I respectfully disagree.  I am fond of the Universal Films Frankenstein movies, but they really did reduce Adam from a tortured creature that did not ask for the in-life he was given to a grunting, box-headed caricature of itself. 

Frankenstein is a fascinating novel and the fact that Mary Shelly started writing it when she was a teenager make the book all the more astounding.

Dracula was a slow burn, but I give it credit for being a stealthily subversive book.  It was a novel ahead of its time.

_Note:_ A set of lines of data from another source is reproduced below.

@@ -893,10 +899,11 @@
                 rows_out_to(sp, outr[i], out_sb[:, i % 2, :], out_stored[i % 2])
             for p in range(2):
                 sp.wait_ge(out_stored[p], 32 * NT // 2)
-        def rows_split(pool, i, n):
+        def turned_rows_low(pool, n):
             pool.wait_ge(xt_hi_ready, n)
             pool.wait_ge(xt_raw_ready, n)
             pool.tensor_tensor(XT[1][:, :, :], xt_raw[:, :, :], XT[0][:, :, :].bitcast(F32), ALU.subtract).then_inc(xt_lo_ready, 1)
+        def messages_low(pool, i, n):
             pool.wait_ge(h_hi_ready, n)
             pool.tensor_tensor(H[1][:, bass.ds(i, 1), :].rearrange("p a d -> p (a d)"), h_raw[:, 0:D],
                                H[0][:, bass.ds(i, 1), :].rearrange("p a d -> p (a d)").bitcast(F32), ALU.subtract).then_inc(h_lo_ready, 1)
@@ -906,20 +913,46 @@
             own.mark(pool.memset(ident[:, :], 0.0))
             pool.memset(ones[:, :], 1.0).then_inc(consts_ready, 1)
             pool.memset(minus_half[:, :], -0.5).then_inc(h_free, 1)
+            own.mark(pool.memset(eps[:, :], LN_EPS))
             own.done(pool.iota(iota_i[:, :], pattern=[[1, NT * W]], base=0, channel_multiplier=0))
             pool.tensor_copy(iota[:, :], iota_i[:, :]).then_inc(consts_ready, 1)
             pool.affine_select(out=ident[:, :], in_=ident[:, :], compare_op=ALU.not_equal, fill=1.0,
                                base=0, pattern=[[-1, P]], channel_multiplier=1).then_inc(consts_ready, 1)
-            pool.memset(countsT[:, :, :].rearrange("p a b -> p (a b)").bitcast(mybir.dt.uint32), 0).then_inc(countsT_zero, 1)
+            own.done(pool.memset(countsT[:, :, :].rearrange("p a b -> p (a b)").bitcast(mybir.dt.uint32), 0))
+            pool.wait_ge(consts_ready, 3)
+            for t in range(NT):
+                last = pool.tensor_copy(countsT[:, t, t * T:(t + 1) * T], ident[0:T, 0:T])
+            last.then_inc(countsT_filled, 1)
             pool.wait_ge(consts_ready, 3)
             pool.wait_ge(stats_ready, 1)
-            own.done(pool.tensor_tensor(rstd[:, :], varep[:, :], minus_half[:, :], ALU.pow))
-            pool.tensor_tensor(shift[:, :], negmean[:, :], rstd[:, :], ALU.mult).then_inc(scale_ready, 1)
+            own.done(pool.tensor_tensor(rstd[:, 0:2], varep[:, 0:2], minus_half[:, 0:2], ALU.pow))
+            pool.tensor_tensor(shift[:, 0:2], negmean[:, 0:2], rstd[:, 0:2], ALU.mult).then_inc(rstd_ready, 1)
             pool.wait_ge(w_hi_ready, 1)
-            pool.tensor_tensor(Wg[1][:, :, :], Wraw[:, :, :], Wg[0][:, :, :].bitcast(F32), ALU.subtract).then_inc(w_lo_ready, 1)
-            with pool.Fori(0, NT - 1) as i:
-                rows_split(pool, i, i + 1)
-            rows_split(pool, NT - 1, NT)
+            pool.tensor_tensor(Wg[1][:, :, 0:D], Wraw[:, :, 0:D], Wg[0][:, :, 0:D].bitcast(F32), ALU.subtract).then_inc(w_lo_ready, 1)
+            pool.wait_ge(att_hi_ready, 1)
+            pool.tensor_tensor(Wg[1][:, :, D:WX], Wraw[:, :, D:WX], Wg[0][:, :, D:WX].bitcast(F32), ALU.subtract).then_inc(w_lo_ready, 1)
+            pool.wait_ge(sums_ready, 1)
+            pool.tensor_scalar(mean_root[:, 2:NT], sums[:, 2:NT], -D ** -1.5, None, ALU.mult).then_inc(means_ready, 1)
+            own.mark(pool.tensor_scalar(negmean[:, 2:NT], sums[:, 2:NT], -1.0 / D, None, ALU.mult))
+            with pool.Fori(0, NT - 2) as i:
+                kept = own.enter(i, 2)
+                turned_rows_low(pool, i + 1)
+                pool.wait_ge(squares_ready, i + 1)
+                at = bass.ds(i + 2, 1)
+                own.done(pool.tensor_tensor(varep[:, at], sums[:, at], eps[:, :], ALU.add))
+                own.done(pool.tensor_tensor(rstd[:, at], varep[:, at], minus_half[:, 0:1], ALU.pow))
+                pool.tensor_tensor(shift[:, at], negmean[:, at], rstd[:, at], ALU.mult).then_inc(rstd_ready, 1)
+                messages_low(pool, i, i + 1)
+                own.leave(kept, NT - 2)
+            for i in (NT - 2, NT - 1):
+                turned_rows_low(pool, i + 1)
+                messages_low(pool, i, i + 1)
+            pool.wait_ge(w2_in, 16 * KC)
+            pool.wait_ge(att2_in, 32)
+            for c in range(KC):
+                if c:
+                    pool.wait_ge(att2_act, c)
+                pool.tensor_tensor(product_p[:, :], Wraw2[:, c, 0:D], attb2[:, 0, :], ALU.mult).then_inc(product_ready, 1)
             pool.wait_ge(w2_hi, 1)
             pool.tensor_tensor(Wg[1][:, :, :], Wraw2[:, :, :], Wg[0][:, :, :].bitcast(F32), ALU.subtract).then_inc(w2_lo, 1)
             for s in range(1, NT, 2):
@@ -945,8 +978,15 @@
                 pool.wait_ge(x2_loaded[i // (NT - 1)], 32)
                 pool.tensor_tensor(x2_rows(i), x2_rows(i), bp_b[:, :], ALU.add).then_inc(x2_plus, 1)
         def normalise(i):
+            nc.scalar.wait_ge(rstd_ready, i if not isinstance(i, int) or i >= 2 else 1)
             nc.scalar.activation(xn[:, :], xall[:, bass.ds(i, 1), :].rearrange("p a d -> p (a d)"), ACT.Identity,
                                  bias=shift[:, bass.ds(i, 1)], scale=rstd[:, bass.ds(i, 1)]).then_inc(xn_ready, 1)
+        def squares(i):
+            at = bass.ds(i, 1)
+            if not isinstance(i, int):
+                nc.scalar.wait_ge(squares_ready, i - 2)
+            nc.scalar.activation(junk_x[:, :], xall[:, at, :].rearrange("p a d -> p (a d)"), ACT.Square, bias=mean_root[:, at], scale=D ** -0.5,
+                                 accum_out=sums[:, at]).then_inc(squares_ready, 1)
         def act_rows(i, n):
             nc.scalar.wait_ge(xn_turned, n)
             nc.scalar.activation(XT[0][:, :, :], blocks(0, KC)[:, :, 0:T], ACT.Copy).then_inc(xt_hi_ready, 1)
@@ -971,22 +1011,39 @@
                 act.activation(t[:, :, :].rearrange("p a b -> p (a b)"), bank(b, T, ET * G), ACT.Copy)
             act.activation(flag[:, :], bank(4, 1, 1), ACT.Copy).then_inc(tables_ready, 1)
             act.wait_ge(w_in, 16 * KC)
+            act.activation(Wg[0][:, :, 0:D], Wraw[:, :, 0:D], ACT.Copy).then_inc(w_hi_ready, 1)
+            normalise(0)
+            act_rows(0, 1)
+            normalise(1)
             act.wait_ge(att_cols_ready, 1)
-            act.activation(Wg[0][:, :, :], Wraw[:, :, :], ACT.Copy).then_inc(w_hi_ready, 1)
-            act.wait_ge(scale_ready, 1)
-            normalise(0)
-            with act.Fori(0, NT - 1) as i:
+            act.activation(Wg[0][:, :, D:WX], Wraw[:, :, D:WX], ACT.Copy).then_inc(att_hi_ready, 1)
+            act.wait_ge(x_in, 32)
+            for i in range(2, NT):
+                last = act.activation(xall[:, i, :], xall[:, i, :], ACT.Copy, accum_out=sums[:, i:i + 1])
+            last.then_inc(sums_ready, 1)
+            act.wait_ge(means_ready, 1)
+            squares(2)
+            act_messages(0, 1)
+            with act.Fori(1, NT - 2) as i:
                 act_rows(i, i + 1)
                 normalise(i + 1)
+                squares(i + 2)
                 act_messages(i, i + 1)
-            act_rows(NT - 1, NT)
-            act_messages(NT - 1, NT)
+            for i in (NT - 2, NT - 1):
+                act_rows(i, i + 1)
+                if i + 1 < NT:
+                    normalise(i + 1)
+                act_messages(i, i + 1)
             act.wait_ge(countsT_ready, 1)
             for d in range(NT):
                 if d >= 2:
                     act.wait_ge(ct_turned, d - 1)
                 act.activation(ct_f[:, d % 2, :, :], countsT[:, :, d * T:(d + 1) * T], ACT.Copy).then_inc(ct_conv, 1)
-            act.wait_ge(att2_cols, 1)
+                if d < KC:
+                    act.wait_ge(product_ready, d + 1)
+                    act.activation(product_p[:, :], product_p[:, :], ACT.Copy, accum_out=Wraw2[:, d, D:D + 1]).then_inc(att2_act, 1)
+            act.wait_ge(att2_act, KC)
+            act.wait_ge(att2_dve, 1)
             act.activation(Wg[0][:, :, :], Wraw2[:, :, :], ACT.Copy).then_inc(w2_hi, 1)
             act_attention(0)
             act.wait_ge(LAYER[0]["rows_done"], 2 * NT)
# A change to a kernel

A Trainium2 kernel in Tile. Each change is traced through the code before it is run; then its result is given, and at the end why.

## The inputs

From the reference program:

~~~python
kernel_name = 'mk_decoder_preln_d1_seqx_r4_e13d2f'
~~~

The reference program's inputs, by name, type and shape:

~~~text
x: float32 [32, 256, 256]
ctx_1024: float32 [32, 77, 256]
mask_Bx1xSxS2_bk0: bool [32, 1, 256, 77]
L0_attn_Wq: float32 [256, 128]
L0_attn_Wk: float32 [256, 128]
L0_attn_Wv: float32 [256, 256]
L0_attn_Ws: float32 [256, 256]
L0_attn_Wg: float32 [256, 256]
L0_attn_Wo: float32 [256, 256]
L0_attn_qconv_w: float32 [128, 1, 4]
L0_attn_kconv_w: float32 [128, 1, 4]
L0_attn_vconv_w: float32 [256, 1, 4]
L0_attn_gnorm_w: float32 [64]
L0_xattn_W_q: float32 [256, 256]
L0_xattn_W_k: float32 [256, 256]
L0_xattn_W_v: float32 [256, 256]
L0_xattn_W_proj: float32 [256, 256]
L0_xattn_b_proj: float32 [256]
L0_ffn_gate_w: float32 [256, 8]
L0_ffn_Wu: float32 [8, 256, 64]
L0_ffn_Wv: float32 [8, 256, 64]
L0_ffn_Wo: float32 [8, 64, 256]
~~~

Second this. Dracula especially I think gets shorted, as Frankenstein is broadly understood to be a smart and important book. To the extent that people are willing to give Dracula literary attention, it's then usually only dismissed as a flimsy expression of the immigration and sexual anxiety of the age. But I think that misses badly. The story works really well as story if you're willing to ignore all the cultural baggage vampires have, and the epistolary format is handled as well as anyone has since. To your point about it being ahead of its time, Mina is consistently depicted as the most level-headed and competent protagonist, and the men are made to look foolish for excluding her. And while I know some find the prose flowery and lore hard to manage, both seem really charming and fun to me. I prefer "magic" (using that word broadly) that isn't wholly understood or explained, and the writing itself is just the right side of purple. It's also legitimately dramatic, eerie, and funny, when it wants to be. Very versatile. Overall it strikes me as a book that's been swallowed up by context and fame, when the text read as the text is still remarkably good.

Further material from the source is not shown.